In modern research, conventional electron accelerators have become a crucial tool. The majorly bright radiation produced by synchrotrons, or free electron lasers, supplies unique insights into matter at the atomic level. However, even the smallest versions of these super microscopes resemble the size of a soccer field.
In a so-called target chamber, the light pulse of the high-performance laser DRACO hits a gas-jet. The aim is to accelerate electrons to almost the speed of light on a distance shorter than a pencil's width. Foto: HZDR / F. Bierstedt
An alternative could be offered by laser plasma acceleration: with a much smaller footprint and extremely higher peak currents it could be the basis for the modern generation of compact light sources. Until now, the challenge with laser accelerators has been to develop a stable and reliable electron beam, which is considered to be the prerequisite for potential applications. A method to increase both beam quality and stability has now been developed by Physicists at the
Helmholtz-Zentrum Dresden-Rossendorf (HZDR).
The fundamental principle of laser acceleration seems to be quite simple: A bundled, ultra-strong laser beam hits a trace of gas, which immediately develops plasma – an ionized state of matter also referring to a whirling mix of charged particles. Electrons are pushed away from their parent ions by the power of the light pulse, thus developing a kind of bubble-like structure with a powerful electric field in the plasma.
This field is dragged behind by the laser pulse like a stern wave, and it traps the electrons, accelerating them to practically the speed of light.
These speedy particles allow us to generate x-rays. For instance, when we make these electron bundles collide with another laser beam, the impact generates bright, ultra-short x-ray flashes – an immensely valuable research tool for examining extreme states of matter.
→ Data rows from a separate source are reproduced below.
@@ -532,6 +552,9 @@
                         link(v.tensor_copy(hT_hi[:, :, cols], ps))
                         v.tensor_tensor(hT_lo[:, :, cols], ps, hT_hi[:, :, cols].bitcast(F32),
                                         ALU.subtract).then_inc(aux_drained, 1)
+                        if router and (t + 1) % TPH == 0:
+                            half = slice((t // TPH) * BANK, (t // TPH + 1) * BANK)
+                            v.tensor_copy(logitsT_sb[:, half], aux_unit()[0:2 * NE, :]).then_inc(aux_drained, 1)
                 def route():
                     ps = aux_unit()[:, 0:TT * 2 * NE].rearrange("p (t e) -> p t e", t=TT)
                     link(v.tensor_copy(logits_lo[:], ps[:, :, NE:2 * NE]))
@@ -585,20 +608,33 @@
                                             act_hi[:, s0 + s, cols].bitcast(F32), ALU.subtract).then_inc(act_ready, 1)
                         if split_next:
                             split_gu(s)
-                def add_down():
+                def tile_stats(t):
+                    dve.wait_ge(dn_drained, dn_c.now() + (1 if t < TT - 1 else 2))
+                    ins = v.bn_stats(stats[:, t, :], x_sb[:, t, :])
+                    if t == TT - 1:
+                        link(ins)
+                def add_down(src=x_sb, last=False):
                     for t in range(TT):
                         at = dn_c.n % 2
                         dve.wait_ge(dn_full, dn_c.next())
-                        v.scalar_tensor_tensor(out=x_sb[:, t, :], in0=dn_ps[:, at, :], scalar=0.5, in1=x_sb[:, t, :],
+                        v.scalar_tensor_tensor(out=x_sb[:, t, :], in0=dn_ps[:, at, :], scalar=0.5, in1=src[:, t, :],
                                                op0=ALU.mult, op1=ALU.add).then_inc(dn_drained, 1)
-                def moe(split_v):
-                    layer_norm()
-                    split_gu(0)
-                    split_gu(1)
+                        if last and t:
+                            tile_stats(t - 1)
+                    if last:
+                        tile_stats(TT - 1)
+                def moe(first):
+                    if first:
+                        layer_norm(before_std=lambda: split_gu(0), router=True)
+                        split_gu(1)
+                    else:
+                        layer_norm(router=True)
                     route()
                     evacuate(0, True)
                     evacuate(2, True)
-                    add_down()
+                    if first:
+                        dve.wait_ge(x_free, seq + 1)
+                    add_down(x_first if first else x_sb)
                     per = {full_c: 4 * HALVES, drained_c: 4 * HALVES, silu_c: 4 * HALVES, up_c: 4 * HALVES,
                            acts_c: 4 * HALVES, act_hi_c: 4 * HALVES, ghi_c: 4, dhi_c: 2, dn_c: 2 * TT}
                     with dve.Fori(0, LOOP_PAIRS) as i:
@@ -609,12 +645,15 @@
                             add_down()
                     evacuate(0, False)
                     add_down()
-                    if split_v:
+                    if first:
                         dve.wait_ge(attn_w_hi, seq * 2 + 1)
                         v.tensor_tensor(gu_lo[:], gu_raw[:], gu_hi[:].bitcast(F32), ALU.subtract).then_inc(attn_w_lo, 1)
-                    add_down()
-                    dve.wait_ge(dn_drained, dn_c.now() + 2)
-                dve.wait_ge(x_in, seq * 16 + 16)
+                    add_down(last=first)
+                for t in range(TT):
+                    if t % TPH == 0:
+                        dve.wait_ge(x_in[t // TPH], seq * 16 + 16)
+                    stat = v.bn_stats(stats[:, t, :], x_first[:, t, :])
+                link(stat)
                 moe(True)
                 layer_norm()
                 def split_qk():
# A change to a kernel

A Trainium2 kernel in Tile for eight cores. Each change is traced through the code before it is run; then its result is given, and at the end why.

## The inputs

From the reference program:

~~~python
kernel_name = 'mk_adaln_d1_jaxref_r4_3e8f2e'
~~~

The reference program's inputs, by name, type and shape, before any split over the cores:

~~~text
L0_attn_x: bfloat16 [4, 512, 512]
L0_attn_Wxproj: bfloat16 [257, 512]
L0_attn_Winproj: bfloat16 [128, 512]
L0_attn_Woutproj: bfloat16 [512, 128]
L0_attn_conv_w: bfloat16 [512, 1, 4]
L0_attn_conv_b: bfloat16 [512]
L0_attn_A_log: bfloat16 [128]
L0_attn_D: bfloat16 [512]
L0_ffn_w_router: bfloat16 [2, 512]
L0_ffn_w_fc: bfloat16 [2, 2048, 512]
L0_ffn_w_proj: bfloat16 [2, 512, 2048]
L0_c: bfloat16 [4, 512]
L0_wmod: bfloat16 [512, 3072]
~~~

Dr. Arie Irman, the HZDR Institute of Radiation Physics
Right Time + Right Place = Perfect Acceleration
The strength of the secondary radiation majorly relies on the electrical current of the particles. In turn, the current is regularly determined by the number of electrons fed into the process. Thus, laser-powered acceleration holds immense potential since it reaches considerably higher peak currents when compared with the standard method.
However, as Physicist Jurjen Pieter Couperus highlights, the so-called beam loading effect kicks in,
These higher currents create an electric self-field strong enough to superimpose and disturb the laser-driven wave, distorting thereby the beam. The bundle is stretched out and not accelerated properly. The electrons therefore have different energies and quality levels.” However, in order to use them as a tool for several other experiments, it is necessary for each beam to have the same parameters. “The electrons have to be in the right place at the right time,” summarizes Couperus, who is a Ph.D. candidate in Irman’s team.
The two Researchers, in partnership with other colleagues at the HZDR, were the first to show how the beam loading effect can be exploited for enhanced beam quality. A bit of nitrogen is added to the helium at which the laser beam is generally directed.
We can control the number of electrons we feed into the process by changing the concentration of the nitrogen. In our experiments, we found out that conditions are ideal at a charge of about 300 picocoulomb. Any deviation from it – if we add more or fewer electrons to the wave – results in a broader spread of energy, which impairs beam quality.
Dr. Arie Irman , the HZDR Institute of Radiation Physics
The Physicists’ calculations demonstrate that experiments under perfect conditions yield peak currents of about 50 kA.
“To put this in context, only about 0.6 kiloamperes flow through the standard overhead line for a German high-speed train,” Jurjen Pieter Couperus explains. He is indeed confident that they will be able to beat their own record, “Using our findings and a laser pulse in the petawatt range, which our high-intensity laser DRACO can achieve, we should be able to generate a high-quality electron beam with peak currents of 150 kiloamperes. That would exceed modern large-scale research accelerators by about two orders of magnitude.” An achievement which the Researchers from Dresden believe would make way for the modern generation of compact radiation sources.